Speaking before an audience of coastal state deputy governors, maritime experts, security chiefs, lawmakers, and traditional rulers, Odey condemned the neglect suffered by the community.

“We talk about international cooperation, yet the people of Bakassi have been left behind, forgotten by both the international community and the Nigerian state. Since the unjust and unholy ceding of the Bakassi Peninsula in 2012, our people have been living as strangers in their own country. It is an affront to justice and humanity.

“That area has been abandoned without a single form of sustained support, no international assistance, no African solidarity, no tangible action from our own national government. We cannot, in good conscience, continue to hold conferences and issue communiqués while a whole community languishes in despair,” he said.

Odey urged the newly inaugurated platform to go beyond rhetoric and make the Bakassi question a central focus of its agenda.

“I hope and I pray that part of our deliberations here will look into the plight of the impoverished and forgotten people of the Bakassi Peninsula. May these deliberations inspire innovative solutions, foster unity, and pave the way for lasting partnerships that protect our oceans, respect our borders, and restore dignity to the displaced,” he said.

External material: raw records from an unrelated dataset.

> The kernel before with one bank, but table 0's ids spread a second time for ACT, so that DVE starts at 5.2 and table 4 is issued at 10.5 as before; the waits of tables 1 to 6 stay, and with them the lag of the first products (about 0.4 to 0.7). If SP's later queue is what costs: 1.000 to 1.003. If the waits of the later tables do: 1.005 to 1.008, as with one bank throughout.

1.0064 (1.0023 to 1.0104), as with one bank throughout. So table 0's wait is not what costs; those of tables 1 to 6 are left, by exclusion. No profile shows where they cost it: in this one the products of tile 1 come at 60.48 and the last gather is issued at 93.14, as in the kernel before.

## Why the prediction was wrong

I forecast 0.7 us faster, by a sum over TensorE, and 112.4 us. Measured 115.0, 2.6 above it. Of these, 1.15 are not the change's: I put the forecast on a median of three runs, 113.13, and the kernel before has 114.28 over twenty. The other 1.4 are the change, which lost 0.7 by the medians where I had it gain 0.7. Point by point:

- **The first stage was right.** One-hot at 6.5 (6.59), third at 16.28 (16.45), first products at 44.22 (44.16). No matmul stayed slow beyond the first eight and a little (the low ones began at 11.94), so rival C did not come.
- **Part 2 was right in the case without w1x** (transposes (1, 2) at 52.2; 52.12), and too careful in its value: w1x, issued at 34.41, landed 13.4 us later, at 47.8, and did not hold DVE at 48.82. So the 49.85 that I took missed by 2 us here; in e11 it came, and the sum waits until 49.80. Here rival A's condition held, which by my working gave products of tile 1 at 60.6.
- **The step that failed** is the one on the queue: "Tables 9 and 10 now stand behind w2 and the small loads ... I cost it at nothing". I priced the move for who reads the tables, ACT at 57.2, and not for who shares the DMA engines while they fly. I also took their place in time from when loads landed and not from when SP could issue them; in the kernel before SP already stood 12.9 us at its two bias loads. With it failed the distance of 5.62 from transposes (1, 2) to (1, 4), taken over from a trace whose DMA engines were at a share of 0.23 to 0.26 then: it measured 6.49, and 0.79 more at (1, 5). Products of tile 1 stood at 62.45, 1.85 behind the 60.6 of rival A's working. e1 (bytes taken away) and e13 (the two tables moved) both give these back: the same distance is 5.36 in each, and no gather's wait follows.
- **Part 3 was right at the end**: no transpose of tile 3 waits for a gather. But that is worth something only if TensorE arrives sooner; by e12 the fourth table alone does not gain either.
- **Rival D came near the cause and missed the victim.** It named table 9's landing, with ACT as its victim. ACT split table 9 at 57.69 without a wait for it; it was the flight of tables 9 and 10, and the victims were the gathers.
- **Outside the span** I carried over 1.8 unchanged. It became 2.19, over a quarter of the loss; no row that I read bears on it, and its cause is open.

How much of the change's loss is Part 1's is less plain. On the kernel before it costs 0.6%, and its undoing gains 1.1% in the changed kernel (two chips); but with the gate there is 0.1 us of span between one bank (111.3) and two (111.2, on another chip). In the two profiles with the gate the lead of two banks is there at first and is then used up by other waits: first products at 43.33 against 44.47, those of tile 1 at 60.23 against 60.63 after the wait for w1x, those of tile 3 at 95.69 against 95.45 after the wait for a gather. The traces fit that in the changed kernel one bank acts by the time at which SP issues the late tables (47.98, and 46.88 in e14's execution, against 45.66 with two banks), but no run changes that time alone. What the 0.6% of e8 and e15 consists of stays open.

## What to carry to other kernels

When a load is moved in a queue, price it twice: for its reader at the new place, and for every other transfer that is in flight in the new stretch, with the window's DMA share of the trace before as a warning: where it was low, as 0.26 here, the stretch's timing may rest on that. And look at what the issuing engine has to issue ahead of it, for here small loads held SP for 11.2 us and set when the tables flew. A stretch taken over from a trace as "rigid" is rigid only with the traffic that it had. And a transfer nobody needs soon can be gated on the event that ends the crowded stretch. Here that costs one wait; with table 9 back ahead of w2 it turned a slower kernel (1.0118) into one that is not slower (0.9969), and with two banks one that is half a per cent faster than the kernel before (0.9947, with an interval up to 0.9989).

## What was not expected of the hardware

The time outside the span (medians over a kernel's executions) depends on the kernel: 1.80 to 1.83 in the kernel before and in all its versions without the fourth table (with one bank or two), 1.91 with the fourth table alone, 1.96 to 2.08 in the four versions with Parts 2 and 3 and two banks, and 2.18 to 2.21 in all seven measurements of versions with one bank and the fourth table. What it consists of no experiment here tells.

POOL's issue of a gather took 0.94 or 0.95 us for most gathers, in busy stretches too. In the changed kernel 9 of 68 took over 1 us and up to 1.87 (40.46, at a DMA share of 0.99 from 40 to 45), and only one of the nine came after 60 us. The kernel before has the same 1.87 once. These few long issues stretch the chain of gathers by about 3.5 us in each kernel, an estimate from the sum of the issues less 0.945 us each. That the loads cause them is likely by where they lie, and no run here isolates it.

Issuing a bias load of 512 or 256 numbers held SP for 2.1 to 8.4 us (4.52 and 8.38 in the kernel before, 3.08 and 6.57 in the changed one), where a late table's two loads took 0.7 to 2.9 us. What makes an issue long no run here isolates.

The summit, declared open by Akwa Ibom State Governor, Pastor Umo Eno, brought together the Director-General of the National Boundary Commission, Adamu Adaji; a representative of the Chief of Naval Staff, Vice Admiral E. I. Ogalla; lawmakers from coastal states; top government functionaries; and community leaders. The event featured a paper presentations by maritime and border governance experts.

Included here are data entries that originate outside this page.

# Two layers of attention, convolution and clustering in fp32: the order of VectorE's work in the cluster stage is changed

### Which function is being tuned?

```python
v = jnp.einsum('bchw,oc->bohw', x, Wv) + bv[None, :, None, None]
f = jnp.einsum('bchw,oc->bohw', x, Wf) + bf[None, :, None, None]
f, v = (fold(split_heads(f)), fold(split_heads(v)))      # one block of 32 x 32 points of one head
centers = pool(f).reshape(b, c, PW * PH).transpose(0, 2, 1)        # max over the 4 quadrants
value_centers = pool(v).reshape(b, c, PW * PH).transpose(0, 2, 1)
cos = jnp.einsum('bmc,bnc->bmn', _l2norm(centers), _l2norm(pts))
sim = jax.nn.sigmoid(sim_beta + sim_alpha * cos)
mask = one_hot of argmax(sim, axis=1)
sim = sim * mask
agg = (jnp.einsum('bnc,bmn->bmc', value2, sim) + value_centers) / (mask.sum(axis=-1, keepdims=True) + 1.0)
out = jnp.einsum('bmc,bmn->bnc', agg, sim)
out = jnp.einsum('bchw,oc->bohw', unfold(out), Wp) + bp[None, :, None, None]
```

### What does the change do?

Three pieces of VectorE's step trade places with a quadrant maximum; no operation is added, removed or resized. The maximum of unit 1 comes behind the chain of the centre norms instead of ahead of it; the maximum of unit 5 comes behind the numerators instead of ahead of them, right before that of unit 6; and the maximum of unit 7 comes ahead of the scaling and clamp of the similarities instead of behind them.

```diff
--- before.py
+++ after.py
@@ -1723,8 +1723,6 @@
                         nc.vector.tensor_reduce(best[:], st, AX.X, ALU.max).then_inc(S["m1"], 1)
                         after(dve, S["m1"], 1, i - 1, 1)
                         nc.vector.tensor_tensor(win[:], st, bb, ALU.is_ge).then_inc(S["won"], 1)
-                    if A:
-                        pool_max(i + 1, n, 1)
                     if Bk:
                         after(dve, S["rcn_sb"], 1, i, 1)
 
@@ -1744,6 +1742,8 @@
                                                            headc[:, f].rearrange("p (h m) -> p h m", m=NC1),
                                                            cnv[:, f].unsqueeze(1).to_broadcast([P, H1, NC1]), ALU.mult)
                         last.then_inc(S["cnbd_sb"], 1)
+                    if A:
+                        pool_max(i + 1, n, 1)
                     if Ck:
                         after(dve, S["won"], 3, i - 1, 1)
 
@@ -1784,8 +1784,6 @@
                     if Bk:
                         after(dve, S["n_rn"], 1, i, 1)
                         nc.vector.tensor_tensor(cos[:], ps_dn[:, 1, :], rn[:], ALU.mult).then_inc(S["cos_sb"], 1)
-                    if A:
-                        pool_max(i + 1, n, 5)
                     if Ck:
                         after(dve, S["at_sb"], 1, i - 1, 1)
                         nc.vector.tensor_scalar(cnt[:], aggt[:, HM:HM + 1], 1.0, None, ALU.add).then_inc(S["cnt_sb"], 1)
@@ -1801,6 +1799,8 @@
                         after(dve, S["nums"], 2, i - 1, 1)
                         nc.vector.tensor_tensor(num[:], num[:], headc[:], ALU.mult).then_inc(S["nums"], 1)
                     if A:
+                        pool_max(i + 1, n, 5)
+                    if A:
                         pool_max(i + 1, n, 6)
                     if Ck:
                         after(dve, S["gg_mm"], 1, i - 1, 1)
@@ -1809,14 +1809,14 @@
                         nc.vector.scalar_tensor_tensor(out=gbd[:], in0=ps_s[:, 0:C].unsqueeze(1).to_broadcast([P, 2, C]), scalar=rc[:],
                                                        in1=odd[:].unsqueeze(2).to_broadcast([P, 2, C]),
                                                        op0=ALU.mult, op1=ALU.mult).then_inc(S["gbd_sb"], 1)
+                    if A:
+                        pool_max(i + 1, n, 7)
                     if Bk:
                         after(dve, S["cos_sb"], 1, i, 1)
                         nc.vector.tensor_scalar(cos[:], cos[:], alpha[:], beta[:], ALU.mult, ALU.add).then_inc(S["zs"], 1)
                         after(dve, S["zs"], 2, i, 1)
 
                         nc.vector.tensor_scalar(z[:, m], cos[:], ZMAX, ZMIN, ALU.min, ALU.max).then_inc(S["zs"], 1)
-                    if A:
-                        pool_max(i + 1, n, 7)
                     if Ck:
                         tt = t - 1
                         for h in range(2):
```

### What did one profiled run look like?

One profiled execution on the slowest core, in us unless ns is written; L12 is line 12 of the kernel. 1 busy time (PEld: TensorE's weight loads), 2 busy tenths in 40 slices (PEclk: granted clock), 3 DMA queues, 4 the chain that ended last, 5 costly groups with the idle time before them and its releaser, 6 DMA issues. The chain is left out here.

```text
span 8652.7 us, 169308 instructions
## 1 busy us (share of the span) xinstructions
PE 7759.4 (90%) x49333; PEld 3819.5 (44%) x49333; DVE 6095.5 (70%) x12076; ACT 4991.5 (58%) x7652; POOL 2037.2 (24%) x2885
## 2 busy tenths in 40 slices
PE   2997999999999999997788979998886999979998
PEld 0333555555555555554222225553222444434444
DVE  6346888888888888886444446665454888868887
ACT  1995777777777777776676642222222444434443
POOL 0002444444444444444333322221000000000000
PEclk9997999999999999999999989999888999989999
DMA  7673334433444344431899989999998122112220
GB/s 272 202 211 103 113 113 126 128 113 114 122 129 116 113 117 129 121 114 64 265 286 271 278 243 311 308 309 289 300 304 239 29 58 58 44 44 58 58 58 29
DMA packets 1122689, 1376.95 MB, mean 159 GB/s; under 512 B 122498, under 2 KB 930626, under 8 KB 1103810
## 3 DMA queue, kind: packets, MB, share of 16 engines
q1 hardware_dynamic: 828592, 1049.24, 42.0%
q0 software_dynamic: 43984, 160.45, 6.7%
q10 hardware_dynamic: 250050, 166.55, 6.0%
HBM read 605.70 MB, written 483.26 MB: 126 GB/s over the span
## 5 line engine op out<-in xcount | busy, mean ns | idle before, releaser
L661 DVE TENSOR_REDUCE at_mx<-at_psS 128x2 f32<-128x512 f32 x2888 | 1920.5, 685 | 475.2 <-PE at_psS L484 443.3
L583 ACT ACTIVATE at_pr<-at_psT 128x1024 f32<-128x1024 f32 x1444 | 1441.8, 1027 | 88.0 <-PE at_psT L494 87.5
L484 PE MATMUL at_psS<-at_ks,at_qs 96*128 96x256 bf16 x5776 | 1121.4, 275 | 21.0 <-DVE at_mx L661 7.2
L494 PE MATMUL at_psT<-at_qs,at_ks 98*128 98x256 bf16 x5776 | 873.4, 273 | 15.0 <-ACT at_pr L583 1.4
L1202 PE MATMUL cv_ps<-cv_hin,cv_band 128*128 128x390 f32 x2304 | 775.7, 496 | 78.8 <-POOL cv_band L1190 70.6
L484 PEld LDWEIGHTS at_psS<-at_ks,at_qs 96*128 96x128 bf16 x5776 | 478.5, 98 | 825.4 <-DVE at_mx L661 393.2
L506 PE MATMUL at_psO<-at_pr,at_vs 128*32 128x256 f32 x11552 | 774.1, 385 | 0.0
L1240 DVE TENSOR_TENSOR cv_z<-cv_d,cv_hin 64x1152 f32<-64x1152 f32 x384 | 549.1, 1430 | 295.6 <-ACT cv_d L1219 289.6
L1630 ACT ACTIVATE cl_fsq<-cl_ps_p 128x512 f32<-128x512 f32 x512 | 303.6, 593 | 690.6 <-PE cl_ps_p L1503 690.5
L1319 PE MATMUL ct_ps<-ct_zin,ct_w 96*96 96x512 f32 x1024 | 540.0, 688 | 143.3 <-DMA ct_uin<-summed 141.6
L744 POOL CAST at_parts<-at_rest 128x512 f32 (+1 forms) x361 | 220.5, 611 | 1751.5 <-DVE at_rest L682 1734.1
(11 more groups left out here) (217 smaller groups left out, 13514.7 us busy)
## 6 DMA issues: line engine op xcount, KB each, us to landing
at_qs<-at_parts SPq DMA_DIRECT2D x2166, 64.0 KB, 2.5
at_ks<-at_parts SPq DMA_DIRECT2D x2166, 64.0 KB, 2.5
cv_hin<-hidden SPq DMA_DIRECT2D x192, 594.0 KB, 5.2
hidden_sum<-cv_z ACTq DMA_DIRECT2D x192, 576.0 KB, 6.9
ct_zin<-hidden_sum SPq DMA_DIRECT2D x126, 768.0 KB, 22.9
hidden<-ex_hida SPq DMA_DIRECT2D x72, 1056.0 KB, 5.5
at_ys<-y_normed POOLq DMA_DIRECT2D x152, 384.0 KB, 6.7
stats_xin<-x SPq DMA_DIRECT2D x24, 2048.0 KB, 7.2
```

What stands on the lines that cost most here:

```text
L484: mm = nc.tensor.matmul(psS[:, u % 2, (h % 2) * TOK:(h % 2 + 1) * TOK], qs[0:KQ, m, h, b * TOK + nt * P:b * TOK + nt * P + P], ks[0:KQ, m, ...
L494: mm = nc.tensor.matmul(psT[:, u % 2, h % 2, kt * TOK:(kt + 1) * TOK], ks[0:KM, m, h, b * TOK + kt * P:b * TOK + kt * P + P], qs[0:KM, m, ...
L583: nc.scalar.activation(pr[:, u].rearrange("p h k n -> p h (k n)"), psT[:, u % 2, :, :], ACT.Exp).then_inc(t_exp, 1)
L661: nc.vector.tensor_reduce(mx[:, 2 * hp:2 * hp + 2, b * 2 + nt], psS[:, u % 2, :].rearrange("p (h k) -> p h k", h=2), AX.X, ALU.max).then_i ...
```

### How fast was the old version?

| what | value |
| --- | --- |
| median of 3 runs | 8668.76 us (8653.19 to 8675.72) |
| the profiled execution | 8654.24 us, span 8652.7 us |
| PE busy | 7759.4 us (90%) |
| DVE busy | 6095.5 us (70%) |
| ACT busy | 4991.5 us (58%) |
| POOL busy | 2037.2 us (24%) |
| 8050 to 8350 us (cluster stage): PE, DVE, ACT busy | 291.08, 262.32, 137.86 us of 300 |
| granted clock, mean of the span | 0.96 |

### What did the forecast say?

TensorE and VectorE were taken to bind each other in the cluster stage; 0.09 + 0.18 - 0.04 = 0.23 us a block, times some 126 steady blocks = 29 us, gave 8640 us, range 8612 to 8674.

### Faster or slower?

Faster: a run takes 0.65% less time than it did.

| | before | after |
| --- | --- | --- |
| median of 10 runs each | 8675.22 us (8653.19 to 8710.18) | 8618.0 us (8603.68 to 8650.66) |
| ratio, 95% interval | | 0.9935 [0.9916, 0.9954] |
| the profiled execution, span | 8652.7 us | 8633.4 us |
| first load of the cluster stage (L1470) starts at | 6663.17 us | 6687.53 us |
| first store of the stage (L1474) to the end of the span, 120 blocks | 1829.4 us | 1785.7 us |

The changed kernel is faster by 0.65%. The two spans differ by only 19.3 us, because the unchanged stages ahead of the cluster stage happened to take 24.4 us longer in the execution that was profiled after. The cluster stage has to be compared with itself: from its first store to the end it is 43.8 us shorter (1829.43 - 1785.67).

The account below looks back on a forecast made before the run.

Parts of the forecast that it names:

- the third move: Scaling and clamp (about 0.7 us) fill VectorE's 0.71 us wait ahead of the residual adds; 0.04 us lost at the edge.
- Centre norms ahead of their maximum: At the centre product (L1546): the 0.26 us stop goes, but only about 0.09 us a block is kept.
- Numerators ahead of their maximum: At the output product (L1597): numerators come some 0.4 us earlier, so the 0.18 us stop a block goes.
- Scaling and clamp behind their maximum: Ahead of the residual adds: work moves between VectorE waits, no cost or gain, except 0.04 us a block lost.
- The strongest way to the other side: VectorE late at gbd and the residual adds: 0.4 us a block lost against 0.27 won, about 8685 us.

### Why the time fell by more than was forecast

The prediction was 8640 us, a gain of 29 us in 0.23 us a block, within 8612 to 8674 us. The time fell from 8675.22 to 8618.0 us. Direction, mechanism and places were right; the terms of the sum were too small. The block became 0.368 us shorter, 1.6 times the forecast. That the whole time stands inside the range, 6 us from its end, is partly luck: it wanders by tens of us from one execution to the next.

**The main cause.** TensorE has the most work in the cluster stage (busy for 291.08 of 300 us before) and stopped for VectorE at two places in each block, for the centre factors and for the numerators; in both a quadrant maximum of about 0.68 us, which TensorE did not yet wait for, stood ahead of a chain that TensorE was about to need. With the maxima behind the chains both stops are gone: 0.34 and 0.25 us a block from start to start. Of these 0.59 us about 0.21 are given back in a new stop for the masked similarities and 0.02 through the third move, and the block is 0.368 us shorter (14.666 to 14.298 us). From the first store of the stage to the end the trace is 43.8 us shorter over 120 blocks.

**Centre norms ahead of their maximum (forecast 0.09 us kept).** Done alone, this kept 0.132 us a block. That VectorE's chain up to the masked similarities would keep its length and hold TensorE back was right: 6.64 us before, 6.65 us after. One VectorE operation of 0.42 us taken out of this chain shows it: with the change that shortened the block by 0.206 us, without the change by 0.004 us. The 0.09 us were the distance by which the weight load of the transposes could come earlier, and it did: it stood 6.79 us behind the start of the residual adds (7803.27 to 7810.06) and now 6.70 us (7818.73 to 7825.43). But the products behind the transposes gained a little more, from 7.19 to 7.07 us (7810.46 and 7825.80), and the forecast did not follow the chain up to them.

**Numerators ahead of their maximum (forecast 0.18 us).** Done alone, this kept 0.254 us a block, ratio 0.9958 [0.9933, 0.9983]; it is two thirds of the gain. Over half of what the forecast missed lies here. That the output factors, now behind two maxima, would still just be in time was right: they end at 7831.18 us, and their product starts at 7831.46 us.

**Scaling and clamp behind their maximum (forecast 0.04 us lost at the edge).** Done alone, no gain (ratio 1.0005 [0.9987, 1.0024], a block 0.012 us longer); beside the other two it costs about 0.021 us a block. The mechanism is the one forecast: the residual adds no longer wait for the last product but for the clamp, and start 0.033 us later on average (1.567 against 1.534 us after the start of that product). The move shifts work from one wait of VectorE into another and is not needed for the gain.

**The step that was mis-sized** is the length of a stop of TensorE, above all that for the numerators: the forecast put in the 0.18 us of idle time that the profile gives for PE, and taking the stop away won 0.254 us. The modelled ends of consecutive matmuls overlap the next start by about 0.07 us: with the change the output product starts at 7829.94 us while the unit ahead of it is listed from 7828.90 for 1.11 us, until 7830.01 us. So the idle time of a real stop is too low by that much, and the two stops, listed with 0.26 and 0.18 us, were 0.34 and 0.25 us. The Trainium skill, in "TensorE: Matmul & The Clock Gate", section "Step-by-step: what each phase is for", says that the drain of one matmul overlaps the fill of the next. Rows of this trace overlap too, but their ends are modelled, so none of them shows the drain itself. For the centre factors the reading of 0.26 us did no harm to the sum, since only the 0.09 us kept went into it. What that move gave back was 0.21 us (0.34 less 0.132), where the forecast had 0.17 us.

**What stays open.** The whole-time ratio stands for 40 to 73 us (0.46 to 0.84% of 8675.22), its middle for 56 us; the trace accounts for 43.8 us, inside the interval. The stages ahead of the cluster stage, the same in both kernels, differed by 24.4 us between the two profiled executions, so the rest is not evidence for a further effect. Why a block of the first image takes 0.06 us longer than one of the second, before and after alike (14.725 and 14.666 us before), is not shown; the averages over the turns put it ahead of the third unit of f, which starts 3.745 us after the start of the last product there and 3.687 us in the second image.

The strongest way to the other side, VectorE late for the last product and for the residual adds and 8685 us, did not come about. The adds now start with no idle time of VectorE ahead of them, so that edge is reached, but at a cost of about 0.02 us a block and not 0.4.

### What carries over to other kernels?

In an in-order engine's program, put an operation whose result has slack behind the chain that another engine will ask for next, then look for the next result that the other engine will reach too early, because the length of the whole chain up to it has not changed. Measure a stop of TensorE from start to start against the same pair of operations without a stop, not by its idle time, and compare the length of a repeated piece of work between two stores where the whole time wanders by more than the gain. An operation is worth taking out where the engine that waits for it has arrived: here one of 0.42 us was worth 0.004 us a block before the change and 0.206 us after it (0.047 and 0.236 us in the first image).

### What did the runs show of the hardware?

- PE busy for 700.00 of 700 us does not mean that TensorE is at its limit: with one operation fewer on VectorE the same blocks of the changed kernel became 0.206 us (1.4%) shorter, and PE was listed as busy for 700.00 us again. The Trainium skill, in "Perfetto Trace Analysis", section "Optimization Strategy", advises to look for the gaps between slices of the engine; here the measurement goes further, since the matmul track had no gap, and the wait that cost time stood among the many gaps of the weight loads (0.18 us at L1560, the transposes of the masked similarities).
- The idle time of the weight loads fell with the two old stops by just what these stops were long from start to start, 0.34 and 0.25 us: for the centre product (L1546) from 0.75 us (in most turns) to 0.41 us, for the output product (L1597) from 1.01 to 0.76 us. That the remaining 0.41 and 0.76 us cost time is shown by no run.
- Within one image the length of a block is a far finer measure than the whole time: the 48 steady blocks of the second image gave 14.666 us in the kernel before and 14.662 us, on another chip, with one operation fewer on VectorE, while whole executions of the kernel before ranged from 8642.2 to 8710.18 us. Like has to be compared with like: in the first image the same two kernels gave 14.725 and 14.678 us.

At the close of proceedings, the Chairman of the Platform and Deputy Governor of Bayelsa State, Senator Lawrence Ewhrudjakpo, presented a 10-point communiqué, co-signed by deputy governors of Akwa Ibom, Bayelsa, Cross River, Delta, Lagos, Ogun, and Ondo States. The resolutions included harmonizing maritime laws, strengthening community-based intelligence networks, integrating climate resilience into border policy, and dedicating part of maritime tax and oil revenue to coastal security.

While the summit’s resolutions spanned a broad spectrum of maritime governance priorities, Odey said: “We can protect our waters and secure our borders but if we fail to protect the humanity of those who call these borders home, we will have failed in the very mission that brought us here.”